• **What to produce**
For this exercise, please find the lines in the entries that include the word "whose" and copy them.

───── Data shown

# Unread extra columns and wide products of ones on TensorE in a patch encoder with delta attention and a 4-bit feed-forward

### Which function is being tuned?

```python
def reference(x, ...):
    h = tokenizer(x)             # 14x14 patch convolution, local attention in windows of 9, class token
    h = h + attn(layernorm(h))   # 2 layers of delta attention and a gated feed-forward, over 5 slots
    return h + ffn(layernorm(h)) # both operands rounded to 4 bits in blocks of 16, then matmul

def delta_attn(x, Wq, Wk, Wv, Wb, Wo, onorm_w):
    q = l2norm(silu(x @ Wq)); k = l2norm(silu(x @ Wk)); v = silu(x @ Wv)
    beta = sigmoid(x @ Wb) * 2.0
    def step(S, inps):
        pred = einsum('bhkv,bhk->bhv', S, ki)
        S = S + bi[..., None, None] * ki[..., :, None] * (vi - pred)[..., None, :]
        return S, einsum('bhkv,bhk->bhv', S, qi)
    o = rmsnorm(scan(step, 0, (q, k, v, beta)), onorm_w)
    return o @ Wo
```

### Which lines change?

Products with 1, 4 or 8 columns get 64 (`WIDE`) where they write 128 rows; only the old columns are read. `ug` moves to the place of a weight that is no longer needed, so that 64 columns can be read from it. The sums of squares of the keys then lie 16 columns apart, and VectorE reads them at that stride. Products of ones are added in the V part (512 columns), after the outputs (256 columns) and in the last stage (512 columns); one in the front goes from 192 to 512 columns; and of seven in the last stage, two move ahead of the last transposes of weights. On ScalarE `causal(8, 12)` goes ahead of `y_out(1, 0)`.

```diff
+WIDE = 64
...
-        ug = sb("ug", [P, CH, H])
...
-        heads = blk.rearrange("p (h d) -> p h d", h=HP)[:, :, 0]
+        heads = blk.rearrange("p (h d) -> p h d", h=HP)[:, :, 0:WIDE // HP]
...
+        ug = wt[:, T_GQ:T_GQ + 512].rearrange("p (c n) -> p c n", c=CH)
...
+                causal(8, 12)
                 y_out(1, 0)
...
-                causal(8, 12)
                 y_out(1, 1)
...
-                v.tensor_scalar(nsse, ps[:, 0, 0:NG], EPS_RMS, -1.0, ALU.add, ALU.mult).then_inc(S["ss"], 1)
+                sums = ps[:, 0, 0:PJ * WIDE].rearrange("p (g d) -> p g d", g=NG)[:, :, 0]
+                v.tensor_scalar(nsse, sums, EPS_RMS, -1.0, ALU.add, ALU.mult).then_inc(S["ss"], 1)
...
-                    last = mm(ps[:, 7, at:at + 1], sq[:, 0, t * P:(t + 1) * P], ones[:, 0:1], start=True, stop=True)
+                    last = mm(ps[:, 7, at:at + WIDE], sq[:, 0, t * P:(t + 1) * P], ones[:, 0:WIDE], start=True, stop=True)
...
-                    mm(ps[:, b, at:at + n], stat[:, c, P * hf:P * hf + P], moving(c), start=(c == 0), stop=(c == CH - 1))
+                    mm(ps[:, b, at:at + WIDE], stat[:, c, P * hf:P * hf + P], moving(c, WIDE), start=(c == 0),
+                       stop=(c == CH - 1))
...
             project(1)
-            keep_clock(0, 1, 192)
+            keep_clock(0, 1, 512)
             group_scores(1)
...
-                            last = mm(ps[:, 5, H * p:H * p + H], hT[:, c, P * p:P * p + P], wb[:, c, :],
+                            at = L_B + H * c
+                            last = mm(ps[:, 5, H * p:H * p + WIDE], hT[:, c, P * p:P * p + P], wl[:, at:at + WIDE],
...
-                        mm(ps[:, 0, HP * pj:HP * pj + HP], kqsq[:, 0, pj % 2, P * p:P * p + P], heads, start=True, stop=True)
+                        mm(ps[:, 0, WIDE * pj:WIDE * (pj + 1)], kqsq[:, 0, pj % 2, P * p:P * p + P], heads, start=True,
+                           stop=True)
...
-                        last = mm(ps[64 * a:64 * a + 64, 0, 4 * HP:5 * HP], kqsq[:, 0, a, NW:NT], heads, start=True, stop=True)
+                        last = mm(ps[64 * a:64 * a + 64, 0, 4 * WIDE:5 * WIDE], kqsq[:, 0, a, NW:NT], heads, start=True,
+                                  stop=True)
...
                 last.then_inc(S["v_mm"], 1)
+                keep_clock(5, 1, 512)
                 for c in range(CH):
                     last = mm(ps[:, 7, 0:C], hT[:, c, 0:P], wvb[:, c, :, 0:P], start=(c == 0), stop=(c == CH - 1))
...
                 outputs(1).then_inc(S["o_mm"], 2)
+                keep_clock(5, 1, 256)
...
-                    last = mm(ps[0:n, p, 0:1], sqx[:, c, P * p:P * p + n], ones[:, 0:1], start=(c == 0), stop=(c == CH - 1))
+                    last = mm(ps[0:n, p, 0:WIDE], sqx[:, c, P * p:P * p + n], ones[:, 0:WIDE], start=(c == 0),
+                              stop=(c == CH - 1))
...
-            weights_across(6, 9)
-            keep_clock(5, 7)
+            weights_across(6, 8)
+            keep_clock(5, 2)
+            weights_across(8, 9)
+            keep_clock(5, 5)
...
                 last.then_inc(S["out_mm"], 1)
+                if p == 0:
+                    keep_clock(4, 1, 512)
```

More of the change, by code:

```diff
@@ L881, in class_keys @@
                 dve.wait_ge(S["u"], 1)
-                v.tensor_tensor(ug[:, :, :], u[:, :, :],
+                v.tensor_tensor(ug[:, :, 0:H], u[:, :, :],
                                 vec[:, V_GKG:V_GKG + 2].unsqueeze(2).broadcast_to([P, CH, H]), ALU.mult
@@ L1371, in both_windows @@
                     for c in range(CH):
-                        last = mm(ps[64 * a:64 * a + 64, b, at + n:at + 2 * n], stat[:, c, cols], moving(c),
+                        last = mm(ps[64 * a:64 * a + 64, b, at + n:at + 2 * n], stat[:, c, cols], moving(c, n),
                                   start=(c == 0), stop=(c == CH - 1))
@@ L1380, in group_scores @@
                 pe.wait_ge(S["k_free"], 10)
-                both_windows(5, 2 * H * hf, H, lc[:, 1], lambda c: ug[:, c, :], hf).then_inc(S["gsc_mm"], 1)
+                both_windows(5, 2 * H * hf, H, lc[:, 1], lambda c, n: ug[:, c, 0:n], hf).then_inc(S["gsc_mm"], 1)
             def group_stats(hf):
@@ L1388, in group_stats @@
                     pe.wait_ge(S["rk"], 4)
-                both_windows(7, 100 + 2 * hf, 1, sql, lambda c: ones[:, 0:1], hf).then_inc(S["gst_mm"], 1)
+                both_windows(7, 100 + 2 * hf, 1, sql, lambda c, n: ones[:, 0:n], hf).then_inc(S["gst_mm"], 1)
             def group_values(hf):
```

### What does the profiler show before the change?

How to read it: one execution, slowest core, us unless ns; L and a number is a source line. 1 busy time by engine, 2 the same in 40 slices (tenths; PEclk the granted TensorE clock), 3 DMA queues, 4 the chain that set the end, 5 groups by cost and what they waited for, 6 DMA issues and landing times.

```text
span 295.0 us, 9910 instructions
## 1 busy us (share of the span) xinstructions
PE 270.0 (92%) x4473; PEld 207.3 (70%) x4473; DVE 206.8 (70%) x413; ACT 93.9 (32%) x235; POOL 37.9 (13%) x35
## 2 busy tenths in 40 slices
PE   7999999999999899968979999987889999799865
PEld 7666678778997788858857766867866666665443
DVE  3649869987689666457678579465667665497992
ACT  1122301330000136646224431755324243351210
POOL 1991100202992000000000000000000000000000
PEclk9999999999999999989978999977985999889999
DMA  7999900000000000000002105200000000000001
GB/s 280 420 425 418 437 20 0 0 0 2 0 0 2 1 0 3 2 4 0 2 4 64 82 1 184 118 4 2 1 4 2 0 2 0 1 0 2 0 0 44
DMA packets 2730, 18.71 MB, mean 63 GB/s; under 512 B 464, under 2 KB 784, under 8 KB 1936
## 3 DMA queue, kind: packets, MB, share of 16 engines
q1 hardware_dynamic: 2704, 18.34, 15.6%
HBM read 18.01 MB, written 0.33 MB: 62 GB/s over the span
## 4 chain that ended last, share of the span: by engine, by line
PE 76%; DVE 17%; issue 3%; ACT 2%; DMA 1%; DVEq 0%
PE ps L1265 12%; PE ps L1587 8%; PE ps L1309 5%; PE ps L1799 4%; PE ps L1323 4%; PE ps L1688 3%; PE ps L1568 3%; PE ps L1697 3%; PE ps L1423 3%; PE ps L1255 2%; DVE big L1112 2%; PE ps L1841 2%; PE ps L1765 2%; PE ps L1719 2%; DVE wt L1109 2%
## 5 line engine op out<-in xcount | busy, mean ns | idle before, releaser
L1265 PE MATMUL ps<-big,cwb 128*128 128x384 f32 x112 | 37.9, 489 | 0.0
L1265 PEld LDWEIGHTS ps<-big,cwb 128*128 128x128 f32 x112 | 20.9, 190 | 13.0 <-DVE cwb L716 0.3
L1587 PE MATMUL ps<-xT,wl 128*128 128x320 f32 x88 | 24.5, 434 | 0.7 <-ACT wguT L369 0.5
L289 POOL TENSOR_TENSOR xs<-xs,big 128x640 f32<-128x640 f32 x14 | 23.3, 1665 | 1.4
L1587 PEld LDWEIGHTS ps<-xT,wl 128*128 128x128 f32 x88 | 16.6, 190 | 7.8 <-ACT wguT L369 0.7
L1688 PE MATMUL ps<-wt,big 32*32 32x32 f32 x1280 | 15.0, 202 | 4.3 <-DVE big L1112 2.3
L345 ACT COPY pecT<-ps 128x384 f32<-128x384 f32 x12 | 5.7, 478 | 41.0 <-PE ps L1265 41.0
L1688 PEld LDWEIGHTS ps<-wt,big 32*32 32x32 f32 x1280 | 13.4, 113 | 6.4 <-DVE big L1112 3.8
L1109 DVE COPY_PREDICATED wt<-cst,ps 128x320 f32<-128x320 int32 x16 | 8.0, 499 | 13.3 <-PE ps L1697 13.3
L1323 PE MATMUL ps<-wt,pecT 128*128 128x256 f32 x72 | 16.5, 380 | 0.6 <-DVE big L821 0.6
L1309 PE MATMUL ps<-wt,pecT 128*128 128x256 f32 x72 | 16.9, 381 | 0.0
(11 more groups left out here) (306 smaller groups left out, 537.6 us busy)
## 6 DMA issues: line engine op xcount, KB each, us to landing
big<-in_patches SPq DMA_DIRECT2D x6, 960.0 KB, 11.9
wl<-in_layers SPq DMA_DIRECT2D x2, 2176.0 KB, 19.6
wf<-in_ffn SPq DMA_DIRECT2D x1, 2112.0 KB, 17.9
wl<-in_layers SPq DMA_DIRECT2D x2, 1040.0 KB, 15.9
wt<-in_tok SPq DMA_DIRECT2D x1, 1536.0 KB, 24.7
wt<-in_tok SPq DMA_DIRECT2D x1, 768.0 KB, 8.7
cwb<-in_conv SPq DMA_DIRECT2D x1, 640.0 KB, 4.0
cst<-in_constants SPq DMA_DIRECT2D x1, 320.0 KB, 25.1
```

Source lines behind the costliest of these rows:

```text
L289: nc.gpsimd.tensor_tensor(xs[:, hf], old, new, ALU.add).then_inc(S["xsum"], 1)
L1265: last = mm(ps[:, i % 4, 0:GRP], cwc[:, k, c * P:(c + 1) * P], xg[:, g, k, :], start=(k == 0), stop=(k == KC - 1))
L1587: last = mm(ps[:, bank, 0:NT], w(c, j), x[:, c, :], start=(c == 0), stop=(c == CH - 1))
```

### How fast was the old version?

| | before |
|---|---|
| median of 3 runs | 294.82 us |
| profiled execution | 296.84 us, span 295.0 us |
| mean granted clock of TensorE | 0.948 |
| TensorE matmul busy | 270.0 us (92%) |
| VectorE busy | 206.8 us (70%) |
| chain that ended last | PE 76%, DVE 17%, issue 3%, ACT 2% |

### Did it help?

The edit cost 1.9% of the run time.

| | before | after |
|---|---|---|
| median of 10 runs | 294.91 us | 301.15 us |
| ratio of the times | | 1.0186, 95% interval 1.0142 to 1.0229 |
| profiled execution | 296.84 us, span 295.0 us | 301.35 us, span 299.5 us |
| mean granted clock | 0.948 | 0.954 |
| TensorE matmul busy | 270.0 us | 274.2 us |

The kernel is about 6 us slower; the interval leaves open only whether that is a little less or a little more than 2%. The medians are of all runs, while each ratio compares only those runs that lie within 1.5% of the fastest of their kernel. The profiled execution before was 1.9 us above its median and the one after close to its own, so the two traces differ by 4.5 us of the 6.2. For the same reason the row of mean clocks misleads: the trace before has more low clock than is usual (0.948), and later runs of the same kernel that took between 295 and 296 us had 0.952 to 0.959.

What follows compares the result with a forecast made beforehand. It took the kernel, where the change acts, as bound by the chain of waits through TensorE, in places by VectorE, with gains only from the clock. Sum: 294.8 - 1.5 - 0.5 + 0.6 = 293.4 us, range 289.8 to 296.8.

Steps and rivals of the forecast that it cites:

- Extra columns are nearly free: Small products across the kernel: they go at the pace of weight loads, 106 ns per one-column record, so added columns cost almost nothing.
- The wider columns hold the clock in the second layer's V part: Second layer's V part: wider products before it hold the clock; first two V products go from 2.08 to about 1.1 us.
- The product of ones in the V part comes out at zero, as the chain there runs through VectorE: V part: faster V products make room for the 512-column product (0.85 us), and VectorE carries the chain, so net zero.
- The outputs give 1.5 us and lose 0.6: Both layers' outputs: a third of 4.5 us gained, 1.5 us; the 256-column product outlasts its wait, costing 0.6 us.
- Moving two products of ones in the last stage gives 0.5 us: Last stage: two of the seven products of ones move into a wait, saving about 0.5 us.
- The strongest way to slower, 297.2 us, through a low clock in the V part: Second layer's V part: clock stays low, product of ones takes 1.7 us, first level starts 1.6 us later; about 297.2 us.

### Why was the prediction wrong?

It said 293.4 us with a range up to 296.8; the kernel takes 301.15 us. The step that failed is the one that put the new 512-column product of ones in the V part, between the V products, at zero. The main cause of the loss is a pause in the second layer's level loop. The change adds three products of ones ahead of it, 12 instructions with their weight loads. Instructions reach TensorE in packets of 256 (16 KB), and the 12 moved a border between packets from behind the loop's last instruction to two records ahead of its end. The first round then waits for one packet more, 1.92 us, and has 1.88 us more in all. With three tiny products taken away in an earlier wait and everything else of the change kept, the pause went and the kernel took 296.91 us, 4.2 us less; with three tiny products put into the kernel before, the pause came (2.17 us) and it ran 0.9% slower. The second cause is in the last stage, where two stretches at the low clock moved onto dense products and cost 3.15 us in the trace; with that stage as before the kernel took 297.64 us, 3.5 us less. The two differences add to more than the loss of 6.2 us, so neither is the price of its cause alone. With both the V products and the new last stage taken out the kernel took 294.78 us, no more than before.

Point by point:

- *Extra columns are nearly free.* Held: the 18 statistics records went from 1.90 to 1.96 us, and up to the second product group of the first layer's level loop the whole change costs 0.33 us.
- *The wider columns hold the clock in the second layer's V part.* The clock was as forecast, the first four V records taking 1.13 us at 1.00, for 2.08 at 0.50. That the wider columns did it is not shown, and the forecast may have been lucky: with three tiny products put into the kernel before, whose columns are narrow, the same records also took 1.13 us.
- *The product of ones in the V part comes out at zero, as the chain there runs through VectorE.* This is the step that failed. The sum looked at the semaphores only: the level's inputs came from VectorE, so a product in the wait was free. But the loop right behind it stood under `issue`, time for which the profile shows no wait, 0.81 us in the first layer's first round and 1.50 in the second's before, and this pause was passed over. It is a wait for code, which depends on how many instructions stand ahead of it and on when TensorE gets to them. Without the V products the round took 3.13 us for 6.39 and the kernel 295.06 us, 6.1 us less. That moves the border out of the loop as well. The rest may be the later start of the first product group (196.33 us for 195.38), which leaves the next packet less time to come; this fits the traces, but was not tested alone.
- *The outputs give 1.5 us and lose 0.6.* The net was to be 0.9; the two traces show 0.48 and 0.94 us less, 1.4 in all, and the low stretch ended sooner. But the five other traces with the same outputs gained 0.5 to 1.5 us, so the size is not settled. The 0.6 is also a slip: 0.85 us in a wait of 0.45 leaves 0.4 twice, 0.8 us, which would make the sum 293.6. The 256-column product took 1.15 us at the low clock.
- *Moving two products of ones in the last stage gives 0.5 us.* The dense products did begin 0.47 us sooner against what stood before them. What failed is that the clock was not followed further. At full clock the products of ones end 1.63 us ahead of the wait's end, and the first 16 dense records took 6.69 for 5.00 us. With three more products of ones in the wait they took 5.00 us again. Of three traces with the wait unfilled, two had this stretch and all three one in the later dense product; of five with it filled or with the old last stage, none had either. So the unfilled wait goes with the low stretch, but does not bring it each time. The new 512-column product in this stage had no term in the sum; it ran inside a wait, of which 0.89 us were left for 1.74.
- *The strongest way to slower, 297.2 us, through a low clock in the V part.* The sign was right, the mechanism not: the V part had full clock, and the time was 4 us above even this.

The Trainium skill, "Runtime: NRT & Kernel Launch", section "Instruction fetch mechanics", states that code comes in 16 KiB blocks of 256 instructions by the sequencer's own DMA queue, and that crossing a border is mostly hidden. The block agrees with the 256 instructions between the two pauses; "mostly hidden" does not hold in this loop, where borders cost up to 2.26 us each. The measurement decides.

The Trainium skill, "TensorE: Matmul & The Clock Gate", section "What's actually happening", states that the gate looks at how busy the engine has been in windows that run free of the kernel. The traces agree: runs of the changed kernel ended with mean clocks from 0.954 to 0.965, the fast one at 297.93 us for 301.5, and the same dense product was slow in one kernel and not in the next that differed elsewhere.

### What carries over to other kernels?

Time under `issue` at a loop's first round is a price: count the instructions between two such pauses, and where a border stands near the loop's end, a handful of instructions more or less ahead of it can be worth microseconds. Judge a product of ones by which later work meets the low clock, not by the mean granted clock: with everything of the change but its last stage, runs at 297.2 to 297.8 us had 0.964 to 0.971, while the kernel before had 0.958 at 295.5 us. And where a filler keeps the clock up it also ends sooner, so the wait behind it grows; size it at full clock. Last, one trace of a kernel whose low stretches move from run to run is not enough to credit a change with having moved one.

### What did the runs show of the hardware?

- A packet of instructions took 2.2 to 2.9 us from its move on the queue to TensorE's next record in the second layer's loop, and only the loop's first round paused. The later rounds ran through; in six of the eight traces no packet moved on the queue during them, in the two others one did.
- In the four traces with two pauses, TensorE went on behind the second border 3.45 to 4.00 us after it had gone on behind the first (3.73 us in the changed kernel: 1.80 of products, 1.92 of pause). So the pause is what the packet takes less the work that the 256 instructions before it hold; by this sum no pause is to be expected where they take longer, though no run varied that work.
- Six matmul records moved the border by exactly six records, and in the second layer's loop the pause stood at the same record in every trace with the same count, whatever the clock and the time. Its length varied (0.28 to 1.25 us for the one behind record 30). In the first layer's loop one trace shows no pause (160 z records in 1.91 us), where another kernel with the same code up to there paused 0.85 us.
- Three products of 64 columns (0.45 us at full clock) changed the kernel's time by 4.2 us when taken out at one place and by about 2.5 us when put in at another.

──────────

• **Task response**
- *The wider columns hold the clock in the second layer's V part.* The clock was as forecast, the first four V records taking 1.13 us at 1.00, for 2.08 at 0.50. That the wider columns did it is not shown, and the forecast may have been lucky: with three tiny products put into the kernel before, whose columns are narrow, the same records also took 1.13 us.
Time under `issue` at a loop's first round is a price: count the instructions between two such pauses, and where a border stands near the loop's end, a handful of instructions more or less ahead of it can be worth microseconds. Judge a product of ones by which later work meets the low clock, not by the mean granted clock: with everything of the change but its last stage, runs at 297.2 to 297.8 us had 0.964 to 0.971, while the kernel before had 0.958 at 295.5 us. And where a filler keeps the clock up it also ends sooner, so the wait behind it grows; size it at full clock. Last, one trace of a kernel whose low stretches move from run to run is not enough to credit a change with having moved one.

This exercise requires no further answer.